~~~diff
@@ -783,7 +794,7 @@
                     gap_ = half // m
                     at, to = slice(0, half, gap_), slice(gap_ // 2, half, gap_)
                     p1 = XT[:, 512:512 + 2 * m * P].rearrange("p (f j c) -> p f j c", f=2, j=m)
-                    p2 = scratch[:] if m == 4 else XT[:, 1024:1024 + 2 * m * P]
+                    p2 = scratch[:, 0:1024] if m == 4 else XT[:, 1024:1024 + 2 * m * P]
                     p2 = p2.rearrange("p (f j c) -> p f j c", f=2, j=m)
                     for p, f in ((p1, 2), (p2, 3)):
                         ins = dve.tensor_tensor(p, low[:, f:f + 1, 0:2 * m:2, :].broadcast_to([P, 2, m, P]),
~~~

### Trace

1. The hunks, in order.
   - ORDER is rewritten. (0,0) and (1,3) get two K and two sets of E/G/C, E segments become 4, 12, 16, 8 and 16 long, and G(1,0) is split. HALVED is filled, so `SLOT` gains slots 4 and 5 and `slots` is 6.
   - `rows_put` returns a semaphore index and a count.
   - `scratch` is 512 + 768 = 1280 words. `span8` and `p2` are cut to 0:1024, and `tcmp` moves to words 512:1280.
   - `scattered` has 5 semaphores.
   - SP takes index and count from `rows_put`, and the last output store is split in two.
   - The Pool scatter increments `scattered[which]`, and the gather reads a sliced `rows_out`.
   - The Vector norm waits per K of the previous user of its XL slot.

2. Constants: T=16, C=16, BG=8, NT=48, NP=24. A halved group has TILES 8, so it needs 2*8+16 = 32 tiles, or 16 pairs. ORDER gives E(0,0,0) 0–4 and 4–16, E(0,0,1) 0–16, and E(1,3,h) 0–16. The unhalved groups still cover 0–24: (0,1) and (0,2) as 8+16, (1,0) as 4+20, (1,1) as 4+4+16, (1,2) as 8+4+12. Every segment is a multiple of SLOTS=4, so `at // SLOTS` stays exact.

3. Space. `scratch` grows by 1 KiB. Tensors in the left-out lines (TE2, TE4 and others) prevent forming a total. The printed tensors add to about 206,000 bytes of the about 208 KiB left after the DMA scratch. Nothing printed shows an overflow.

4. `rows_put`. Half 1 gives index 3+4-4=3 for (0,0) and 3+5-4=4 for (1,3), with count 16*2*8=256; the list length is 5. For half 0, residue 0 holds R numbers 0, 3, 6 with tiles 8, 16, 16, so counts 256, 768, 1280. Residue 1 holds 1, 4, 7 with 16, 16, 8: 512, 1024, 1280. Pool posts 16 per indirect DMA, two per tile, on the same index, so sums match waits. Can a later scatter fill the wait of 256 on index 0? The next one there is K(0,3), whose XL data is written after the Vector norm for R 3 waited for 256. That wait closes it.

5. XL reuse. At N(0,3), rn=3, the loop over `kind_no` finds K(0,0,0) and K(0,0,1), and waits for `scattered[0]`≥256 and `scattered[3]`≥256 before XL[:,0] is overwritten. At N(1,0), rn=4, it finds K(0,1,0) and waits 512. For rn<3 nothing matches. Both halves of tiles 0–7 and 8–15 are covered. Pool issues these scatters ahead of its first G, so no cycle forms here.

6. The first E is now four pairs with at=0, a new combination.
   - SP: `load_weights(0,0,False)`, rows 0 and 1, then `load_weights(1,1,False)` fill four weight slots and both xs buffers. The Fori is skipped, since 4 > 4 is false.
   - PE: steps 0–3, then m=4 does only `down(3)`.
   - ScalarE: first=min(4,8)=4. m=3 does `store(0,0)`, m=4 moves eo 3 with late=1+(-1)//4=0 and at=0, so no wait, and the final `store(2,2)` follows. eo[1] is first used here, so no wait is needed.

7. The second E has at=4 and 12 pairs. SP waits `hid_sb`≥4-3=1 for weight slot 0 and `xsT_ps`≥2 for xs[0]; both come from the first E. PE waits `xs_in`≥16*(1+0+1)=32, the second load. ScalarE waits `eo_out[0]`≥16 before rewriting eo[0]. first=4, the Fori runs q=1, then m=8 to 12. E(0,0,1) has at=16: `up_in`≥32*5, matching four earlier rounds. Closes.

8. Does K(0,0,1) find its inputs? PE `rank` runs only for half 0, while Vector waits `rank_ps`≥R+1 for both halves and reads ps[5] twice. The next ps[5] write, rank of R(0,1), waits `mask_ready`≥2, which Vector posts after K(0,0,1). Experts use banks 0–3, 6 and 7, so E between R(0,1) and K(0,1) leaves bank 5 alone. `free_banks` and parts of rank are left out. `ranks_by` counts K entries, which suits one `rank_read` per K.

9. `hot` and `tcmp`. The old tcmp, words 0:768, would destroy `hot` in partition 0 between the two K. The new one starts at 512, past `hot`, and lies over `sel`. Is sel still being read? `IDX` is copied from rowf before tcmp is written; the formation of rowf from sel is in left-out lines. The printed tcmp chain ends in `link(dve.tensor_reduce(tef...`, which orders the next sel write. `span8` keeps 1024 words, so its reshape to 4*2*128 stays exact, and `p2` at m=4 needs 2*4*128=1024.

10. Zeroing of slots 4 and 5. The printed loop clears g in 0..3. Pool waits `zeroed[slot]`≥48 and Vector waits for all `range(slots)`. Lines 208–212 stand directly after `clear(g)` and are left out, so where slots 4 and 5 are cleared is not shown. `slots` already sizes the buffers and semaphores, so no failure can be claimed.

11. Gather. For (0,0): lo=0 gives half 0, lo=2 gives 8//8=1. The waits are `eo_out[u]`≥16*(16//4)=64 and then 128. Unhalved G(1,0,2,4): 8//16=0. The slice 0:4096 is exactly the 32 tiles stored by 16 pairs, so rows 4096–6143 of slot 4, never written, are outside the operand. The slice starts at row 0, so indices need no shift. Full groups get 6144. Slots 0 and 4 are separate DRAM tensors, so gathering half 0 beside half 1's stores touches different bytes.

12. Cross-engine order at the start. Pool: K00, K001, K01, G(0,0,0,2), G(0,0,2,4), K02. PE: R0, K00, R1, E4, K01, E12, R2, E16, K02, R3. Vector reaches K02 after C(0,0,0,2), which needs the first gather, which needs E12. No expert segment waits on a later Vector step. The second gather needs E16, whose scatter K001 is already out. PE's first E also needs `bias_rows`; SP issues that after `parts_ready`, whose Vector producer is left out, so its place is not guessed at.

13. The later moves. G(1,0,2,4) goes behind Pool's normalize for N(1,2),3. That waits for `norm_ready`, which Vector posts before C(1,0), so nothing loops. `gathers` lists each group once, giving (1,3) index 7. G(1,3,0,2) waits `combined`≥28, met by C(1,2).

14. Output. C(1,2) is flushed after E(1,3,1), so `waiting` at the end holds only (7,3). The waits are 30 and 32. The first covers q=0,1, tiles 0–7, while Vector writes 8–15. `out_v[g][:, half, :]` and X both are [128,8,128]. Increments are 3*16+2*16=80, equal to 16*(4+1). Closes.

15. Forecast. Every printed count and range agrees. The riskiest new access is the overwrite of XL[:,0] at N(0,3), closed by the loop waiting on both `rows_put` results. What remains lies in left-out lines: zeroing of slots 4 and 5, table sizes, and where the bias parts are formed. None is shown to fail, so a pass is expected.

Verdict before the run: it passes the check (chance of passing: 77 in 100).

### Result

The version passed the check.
--------------------------------------------------
▶ _YOUR INSTRUCTIONS_
Copy from the entries only those lines that hold the word "split".

▶ _RESPONSE BOX_
   - ORDER is rewritten. (0,0) and (1,3) get two K and two sets of E/G/C, E segments become 4, 12, 16, 8 and 16 long, and G(1,0) is split. HALVED is filled, so `SLOT` gains slots 4 and 5 and `slots` is 6.
   - SP takes index and count from `rows_put`, and the last output store is split in two.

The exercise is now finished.